Here's What a Final 8-Team NFL Playoff Picked by Committee Would Look Like

Here's What a Final 8-Team NFL Playoff Picked by Committee Would Look Like


Here's What a Final 8-Team NFL Playoff Picked by Committee Would Look Like

Last month, we looked at what an 8-team NFL playoff selected by committee using the same principles used to fill the College Football Playoff would look like. Those results:

  1. Dallas Cowboys vs. 8. Atlanta Falcons
  2. Oakland Raiders vs. 7. Detroit Lions
  3. New England Patriots vs. 6. Denver Broncos
  4. Seattle Seahawks vs. 5. Kansas City Chiefs

With the NFL regular season now complete, let’s revisit. In short, things are drastically different.

The most important stat for the college football committee is the most basic, win-loss record.

1. New England Patriots 14-2

2. Dallas Cowboys 13-3

T3. Kansas City Chiefs 12-4

T3. Oakland Raiders 12-4

T5. Atlanta Falcons 11-5

T5. Pittsburgh Steelers 11-5

T5. New York Giants 11-5

8. Seattle Seahawks 10-5-1

T9. Green Bay Packers 10-6

T9. Miami Dolphins 10-6

T11. Houston Texans 9-7

T11. Detroit Lions 9-7

The first two seeds are obvious, with the Patriots at No. 1 and Cowboys at No. 2. The Chiefs have the clear edge over the Raiders for No. 3 by virtue of winning both head-to-head matchups and the division. More on Oakland in a bit.

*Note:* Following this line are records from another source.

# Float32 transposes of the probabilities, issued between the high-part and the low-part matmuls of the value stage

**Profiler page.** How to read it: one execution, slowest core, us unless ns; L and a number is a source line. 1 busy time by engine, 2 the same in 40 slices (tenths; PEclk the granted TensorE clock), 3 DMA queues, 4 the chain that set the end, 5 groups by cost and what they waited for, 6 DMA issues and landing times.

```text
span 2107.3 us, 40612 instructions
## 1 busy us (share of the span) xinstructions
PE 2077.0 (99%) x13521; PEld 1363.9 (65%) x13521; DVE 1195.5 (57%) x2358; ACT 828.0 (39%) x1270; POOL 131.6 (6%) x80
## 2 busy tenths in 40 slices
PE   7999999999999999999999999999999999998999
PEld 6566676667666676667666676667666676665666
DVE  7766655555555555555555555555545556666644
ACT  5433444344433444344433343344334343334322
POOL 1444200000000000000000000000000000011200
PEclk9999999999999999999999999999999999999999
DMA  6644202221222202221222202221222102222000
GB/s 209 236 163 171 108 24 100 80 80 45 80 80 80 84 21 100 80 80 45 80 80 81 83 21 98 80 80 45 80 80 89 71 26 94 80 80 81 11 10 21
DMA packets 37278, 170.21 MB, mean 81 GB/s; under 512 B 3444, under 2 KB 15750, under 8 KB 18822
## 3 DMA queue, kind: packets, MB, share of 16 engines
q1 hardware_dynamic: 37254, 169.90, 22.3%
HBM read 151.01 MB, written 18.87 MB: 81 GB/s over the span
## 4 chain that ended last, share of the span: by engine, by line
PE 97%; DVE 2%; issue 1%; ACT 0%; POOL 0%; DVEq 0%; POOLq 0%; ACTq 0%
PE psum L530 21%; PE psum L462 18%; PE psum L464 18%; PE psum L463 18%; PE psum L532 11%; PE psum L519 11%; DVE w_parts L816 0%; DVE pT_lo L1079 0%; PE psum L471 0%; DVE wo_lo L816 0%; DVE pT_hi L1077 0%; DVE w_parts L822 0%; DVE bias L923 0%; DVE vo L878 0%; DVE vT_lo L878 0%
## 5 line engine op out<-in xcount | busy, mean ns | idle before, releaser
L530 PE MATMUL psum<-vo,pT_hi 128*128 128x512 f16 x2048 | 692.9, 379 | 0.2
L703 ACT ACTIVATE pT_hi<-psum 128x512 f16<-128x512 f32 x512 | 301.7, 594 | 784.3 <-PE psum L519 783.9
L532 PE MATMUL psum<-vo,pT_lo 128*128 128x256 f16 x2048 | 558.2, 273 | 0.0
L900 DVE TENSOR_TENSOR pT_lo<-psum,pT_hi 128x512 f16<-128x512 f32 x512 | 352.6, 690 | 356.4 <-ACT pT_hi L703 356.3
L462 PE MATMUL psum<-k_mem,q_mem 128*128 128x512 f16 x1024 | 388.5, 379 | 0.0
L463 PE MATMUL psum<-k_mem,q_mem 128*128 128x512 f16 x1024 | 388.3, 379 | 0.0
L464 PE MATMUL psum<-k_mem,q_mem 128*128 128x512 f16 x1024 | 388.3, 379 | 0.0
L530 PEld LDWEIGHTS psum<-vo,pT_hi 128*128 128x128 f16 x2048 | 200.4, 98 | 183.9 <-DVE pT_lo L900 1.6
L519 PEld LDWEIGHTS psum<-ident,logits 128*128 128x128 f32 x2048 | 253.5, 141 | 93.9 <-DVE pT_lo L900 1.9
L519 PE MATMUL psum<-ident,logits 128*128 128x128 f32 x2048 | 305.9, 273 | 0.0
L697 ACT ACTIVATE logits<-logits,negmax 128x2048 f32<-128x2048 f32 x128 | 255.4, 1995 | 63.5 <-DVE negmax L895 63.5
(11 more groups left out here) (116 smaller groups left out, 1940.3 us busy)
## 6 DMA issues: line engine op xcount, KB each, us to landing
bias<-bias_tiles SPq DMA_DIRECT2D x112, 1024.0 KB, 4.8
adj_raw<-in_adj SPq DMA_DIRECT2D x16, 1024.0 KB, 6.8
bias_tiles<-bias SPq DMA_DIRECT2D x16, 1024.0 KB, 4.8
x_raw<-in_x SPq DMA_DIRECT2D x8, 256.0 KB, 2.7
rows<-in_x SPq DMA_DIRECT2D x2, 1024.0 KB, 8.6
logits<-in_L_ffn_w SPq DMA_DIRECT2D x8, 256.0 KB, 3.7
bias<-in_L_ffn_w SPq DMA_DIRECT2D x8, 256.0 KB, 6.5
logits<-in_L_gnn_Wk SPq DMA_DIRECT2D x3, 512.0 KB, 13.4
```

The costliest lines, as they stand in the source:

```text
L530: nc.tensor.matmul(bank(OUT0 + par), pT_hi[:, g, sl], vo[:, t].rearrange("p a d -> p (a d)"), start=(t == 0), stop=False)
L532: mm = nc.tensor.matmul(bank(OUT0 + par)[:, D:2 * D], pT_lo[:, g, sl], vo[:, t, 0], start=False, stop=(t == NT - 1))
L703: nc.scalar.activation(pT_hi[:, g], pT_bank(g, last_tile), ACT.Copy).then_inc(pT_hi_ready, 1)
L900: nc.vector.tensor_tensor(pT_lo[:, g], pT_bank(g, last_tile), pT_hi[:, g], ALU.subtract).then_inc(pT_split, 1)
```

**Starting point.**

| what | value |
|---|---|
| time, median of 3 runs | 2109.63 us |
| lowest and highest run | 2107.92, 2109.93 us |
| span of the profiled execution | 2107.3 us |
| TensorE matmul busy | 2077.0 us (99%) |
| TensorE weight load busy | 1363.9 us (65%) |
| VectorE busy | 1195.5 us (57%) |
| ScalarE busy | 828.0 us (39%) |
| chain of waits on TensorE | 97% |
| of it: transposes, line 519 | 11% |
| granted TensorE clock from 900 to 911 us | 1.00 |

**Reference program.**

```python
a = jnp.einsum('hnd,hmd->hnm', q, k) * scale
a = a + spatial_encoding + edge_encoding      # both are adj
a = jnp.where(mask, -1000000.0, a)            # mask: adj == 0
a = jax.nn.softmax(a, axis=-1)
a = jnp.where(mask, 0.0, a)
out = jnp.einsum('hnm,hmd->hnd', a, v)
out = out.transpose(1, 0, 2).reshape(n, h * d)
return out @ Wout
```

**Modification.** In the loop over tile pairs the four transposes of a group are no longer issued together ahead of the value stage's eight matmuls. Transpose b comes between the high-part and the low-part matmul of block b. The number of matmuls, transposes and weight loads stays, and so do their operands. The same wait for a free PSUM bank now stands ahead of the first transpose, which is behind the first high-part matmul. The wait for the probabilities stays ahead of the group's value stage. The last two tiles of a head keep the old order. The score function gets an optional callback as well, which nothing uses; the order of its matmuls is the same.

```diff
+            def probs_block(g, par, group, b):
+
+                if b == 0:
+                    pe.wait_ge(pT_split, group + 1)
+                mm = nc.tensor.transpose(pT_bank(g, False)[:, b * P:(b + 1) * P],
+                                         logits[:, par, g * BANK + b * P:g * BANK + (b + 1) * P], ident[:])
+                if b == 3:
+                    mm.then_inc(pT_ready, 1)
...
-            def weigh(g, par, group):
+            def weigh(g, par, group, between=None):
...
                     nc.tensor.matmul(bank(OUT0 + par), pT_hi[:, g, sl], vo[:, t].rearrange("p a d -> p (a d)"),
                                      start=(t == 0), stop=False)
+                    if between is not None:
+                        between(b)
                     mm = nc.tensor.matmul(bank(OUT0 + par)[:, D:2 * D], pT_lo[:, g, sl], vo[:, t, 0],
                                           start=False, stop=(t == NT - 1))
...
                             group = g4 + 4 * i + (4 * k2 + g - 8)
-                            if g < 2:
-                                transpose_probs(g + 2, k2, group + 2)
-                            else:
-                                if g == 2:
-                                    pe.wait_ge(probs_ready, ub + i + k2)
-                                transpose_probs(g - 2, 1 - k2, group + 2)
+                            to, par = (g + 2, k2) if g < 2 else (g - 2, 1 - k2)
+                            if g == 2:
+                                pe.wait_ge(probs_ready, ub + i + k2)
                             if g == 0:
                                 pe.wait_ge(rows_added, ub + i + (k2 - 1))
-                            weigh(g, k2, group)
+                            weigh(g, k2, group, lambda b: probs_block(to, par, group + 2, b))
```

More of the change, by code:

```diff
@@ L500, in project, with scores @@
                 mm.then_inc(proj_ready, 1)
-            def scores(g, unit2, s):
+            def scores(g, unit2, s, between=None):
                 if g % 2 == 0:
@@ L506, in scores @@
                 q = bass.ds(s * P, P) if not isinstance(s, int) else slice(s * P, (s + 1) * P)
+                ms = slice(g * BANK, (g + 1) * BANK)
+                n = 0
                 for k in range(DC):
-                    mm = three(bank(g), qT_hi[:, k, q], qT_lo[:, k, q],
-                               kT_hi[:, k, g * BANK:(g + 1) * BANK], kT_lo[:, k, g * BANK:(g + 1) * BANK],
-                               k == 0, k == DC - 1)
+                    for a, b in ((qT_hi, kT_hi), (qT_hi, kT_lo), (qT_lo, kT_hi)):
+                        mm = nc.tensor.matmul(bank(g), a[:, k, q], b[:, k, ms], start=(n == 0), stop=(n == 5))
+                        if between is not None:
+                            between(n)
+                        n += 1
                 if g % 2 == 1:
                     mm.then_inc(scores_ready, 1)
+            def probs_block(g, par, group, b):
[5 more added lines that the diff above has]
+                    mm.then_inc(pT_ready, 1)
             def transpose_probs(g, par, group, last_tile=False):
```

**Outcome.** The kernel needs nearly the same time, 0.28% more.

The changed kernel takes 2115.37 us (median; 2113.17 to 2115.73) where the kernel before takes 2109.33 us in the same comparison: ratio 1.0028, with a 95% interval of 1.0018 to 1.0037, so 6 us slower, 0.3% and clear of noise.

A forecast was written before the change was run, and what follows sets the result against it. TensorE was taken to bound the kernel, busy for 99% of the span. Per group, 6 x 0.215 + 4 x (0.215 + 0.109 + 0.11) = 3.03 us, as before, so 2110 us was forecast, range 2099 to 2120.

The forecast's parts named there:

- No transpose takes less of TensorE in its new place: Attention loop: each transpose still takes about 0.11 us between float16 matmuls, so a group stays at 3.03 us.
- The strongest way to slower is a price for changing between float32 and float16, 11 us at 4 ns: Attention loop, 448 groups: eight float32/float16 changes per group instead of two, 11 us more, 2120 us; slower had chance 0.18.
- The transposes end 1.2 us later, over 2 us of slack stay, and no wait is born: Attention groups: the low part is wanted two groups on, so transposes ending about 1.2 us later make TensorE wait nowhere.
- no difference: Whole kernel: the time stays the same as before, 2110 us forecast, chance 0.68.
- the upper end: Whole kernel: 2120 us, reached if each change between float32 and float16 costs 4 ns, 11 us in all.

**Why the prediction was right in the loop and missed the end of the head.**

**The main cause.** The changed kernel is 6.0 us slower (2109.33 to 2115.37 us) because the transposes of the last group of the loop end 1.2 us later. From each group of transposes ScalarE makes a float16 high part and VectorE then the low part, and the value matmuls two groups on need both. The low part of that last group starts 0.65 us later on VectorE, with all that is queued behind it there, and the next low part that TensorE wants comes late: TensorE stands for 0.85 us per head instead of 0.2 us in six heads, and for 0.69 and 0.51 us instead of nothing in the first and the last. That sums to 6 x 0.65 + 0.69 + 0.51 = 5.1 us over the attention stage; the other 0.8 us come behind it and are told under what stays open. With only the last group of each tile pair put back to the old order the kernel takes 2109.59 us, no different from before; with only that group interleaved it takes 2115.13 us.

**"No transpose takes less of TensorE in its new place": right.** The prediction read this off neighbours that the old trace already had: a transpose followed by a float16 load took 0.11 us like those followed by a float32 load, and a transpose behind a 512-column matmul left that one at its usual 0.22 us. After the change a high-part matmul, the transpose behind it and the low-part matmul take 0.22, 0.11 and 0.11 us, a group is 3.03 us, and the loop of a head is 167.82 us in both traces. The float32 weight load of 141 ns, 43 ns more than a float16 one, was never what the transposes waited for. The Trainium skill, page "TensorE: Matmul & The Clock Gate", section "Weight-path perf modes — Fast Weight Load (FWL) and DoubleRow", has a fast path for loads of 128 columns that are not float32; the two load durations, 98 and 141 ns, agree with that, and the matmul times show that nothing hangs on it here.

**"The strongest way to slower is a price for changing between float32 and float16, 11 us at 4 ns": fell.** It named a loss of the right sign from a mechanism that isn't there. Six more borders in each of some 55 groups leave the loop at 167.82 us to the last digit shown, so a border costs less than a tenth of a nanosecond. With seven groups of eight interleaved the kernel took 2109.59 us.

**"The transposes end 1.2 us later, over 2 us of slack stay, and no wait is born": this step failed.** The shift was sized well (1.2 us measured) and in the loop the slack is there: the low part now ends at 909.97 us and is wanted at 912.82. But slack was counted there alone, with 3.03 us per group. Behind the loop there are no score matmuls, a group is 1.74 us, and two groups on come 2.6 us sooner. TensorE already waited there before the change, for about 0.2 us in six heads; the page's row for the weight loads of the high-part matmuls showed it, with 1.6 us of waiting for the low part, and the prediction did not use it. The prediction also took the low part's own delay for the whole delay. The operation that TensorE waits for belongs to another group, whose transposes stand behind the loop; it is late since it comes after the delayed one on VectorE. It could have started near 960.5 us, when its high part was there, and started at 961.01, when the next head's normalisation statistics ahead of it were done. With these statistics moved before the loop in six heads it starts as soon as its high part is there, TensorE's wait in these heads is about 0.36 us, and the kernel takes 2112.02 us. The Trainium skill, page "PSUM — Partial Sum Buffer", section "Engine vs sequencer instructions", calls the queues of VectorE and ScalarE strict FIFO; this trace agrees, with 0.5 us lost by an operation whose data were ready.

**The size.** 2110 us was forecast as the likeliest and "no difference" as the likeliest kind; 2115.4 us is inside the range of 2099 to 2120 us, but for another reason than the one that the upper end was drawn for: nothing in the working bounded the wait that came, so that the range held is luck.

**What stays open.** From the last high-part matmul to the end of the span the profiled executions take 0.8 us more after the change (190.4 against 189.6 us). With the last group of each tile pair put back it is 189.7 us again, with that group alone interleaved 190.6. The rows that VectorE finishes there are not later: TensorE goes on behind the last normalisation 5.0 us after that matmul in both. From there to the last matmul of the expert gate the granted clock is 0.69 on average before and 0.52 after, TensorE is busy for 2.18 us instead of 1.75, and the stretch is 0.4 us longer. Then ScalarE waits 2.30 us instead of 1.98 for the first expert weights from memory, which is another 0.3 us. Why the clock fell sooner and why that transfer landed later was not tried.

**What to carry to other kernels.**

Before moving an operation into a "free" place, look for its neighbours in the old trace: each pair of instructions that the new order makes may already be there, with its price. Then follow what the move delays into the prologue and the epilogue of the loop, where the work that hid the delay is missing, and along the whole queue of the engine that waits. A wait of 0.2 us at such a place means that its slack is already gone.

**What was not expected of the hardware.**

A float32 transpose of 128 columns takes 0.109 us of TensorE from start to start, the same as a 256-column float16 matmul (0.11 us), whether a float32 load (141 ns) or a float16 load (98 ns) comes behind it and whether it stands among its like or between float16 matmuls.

The next thing to look at as things get a bit murkier is strength of victory.

Oakland (85) and the Giants (80) have higher SOV than division winners Atlanta (79.5) and Pittsburgh (74.5). Through three years, the College Football Playoff selection committee has picked just one team (Ohio State this year) that failed to win its conference, suggesting that the gulf in talent and resume must be significant in order to overlook this negative.

It’s difficult to believe a wild-card team would be rewarded with homefield advantage in this hypothetical 8-team scenario. The Falcons have played a slightly more difficult schedule than the Steelers and have four wins over .500-plus teams. It may not be fair to knock Pittsburgh for a close game in overtime in the season finale against Cleveland with backups, but it happened. The Falcons get the No. 4 spot and a home game against the No. 5 Steelers.

Despite a 12-4 record and healthy SOV, the Raiders’ quarterback situation would be considered. There is some precedent in how the CFB committee treats a new, third-string QB. Ohio State jumped up to the No. 4 spot in 2014 after Cardale Jones led the Buckeyes to a 59-0 shellacking of Wisconsin in the Big Ten Championship Game. Connor Cook was not quite as impressive in his fill-in duty last Sunday.

An NFL committee would have a difficult time justifying that this current Oakland squad is anywhere close, quality-wise, to New York, Seattle or Green Bay. Of those three, the Giants have the best record and have a vastly better SOV than both the Packers (71.5) and Seahawks (70). New York’s two victories over Dallas would be impressive enough to outweigh the lack of division crown and head-to-head loss to Green Bay. The Giants get the No. 6 spot.

The final two division winners, Seattle and Green Bay, played a few weeks ago. The Packers wiped the floor with the Seahawks, 38-10. Aaron Rodgers’ gang has played a significantly harder schedule than Russell Wilson’s group. Seattle, on the other hand, beat New England on the road and has a higher winning percentage. We’ll give Green Bay the slight advantage and No. 7 spot.

And here, quite frankly is where this make-believe committee would argue for hours upon hours with great tension. Could a 12-4 Raiders team really be left out of the field? There is no doubt that the Seahawks are the vastly superior team. There is no doubt Oakland is the more deserving team based on overall body of work.

Sending one team on vacation here is an enviable task. Even though, I would personally give the Raiders the eighth and final spot, it’s my belief a committee would take the path of least resistance and give it to Seattle. Such a decision would make for a better product, but would perhaps be unjust.

An eight-team playoff, then, would look like this:

  1. New England Patriots vs. 8. Seattle Seahawks
  2. Dallas Cowboys vs. 7. Green Bay Packers
  3. Kansas City Chiefs vs. 6. New York Giants
  4. Atlanta Falcons vs. 5. Pittsburgh Steelers

Who says no (besides the league, television networks and fans of the other four current playoff teams)?